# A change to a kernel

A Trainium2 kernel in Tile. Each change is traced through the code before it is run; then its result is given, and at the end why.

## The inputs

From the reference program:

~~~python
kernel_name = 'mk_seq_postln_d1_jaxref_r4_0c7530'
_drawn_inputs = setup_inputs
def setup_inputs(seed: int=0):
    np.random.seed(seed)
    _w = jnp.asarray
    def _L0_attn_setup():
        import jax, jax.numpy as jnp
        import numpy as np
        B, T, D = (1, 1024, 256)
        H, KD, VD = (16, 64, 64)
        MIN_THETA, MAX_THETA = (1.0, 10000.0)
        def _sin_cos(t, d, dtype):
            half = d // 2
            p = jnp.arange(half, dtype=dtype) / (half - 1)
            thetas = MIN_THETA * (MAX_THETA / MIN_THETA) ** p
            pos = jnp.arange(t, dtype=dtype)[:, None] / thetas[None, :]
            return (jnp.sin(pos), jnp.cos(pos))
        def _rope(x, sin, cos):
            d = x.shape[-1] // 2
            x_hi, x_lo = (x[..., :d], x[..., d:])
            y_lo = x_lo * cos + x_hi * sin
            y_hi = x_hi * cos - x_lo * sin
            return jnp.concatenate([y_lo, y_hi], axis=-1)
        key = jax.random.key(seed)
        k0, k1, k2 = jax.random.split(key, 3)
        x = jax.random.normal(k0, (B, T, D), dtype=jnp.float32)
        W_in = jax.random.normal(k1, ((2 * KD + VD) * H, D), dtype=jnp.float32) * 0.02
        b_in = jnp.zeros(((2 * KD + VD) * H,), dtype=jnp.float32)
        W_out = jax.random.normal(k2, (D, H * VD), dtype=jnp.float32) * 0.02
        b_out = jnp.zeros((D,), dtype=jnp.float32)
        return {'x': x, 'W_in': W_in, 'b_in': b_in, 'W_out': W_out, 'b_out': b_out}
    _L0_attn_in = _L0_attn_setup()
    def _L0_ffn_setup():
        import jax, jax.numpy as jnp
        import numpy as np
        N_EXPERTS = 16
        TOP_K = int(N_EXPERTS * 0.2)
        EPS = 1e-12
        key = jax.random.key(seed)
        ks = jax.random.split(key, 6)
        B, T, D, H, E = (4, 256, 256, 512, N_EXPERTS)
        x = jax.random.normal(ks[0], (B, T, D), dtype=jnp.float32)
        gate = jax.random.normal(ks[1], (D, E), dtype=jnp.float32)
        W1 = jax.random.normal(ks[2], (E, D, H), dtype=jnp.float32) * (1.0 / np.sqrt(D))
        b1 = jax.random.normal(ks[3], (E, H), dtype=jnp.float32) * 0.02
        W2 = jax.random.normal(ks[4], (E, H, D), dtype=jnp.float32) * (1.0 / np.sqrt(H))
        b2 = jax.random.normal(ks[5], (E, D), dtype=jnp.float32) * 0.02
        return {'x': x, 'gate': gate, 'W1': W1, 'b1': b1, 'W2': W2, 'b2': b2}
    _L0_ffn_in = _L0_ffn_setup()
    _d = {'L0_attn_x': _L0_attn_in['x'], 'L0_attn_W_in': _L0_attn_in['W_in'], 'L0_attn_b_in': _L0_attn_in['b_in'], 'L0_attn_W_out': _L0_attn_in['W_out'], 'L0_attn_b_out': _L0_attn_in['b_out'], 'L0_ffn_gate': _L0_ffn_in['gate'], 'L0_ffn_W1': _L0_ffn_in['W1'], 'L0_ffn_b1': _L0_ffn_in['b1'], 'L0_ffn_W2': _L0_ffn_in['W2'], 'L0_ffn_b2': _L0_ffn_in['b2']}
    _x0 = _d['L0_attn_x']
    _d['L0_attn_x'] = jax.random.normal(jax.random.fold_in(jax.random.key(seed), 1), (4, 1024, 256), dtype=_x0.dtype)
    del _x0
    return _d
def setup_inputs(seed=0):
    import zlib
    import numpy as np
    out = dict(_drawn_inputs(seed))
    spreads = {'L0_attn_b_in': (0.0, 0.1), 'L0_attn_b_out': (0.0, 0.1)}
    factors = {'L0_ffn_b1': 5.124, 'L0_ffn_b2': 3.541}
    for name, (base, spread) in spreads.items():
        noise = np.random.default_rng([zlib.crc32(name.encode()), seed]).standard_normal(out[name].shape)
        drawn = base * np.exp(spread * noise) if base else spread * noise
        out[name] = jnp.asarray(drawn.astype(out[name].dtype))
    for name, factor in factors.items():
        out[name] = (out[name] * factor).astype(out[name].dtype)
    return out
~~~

Task to complete:
Would you retype all of the data exactly as shown?

Written answer:
# A change to a kernel

A Trainium2 kernel in Tile. Each change is traced through the code before it is run; then its result is given, and at the end why.

## The inputs

From the reference program:

~~~python
kernel_name = 'mk_seq_postln_d1_jaxref_r4_0c7530'
_drawn_inputs = setup_inputs
def setup_inputs(seed: int=0):
    np.random.seed(seed)
    _w = jnp.asarray
    def _L0_attn_setup():
        import jax, jax.numpy as jnp
        import numpy as np
        B, T, D = (1, 1024, 256)
        H, KD, VD = (16, 64, 64)
        MIN_THETA, MAX_THETA = (1.0, 10000.0)
        def _sin_cos(t, d, dtype):
            half = d // 2
            p = jnp.arange(half, dtype=dtype) / (half - 1)
            thetas = MIN_THETA * (MAX_THETA / MIN_THETA) ** p
            pos = jnp.arange(t, dtype=dtype)[:, None] / thetas[None, :]
            return (jnp.sin(pos), jnp.cos(pos))
        def _rope(x, sin, cos):
            d = x.shape[-1] // 2
            x_hi, x_lo = (x[..., :d], x[..., d:])
            y_lo = x_lo * cos + x_hi * sin
            y_hi = x_hi * cos - x_lo * sin
            return jnp.concatenate([y_lo, y_hi], axis=-1)
        key = jax.random.key(seed)
        k0, k1, k2 = jax.random.split(key, 3)
        x = jax.random.normal(k0, (B, T, D), dtype=jnp.float32)
        W_in = jax.random.normal(k1, ((2 * KD + VD) * H, D), dtype=jnp.float32) * 0.02
        b_in = jnp.zeros(((2 * KD + VD) * H,), dtype=jnp.float32)
        W_out = jax.random.normal(k2, (D, H * VD), dtype=jnp.float32) * 0.02
        b_out = jnp.zeros((D,), dtype=jnp.float32)
        return {'x': x, 'W_in': W_in, 'b_in': b_in, 'W_out': W_out, 'b_out': b_out}
    _L0_attn_in = _L0_attn_setup()
    def _L0_ffn_setup():
        import jax, jax.numpy as jnp
        import numpy as np
        N_EXPERTS = 16
        TOP_K = int(N_EXPERTS * 0.2)
        EPS = 1e-12
        key = jax.random.key(seed)
        ks = jax.random.split(key, 6)
        B, T, D, H, E = (4, 256, 256, 512, N_EXPERTS)
        x = jax.random.normal(ks[0], (B, T, D), dtype=jnp.float32)
        gate = jax.random.normal(ks[1], (D, E), dtype=jnp.float32)
        W1 = jax.random.normal(ks[2], (E, D, H), dtype=jnp.float32) * (1.0 / np.sqrt(D))
        b1 = jax.random.normal(ks[3], (E, H), dtype=jnp.float32) * 0.02
        W2 = jax.random.normal(ks[4], (E, H, D), dtype=jnp.float32) * (1.0 / np.sqrt(H))
        b2 = jax.random.normal(ks[5], (E, D), dtype=jnp.float32) * 0.02
        return {'x': x, 'gate': gate, 'W1': W1, 'b1': b1, 'W2': W2, 'b2': b2}
    _L0_ffn_in = _L0_ffn_setup()
    _d = {'L0_attn_x': _L0_attn_in['x'], 'L0_attn_W_in': _L0_attn_in['W_in'], 'L0_attn_b_in': _L0_attn_in['b_in'], 'L0_attn_W_out': _L0_attn_in['W_out'], 'L0_attn_b_out': _L0_attn_in['b_out'], 'L0_ffn_gate': _L0_ffn_in['gate'], 'L0_ffn_W1': _L0_ffn_in['W1'], 'L0_ffn_b1': _L0_ffn_in['b1'], 'L0_ffn_W2': _L0_ffn_in['W2'], 'L0_ffn_b2': _L0_ffn_in['b2']}
    _x0 = _d['L0_attn_x']
    _d['L0_attn_x'] = jax.random.normal(jax.random.fold_in(jax.random.key(seed), 1), (4, 1024, 256), dtype=_x0.dtype)
    del _x0
    return _d
def setup_inputs(seed=0):
    import zlib
    import numpy as np
    out = dict(_drawn_inputs(seed))
    spreads = {'L0_attn_b_in': (0.0, 0.1), 'L0_attn_b_out': (0.0, 0.1)}
    factors = {'L0_ffn_b1': 5.124, 'L0_ffn_b2': 3.541}
    for name, (base, spread) in spreads.items():
        noise = np.random.default_rng([zlib.crc32(name.encode()), seed]).standard_normal(out[name].shape)
        drawn = base * np.exp(spread * noise) if base else spread * noise
        out[name] = jnp.asarray(drawn.astype(out[name].dtype))
    for name, factor in factors.items():
        out[name] = (out[name] * factor).astype(out[name].dtype)
    return out
~~~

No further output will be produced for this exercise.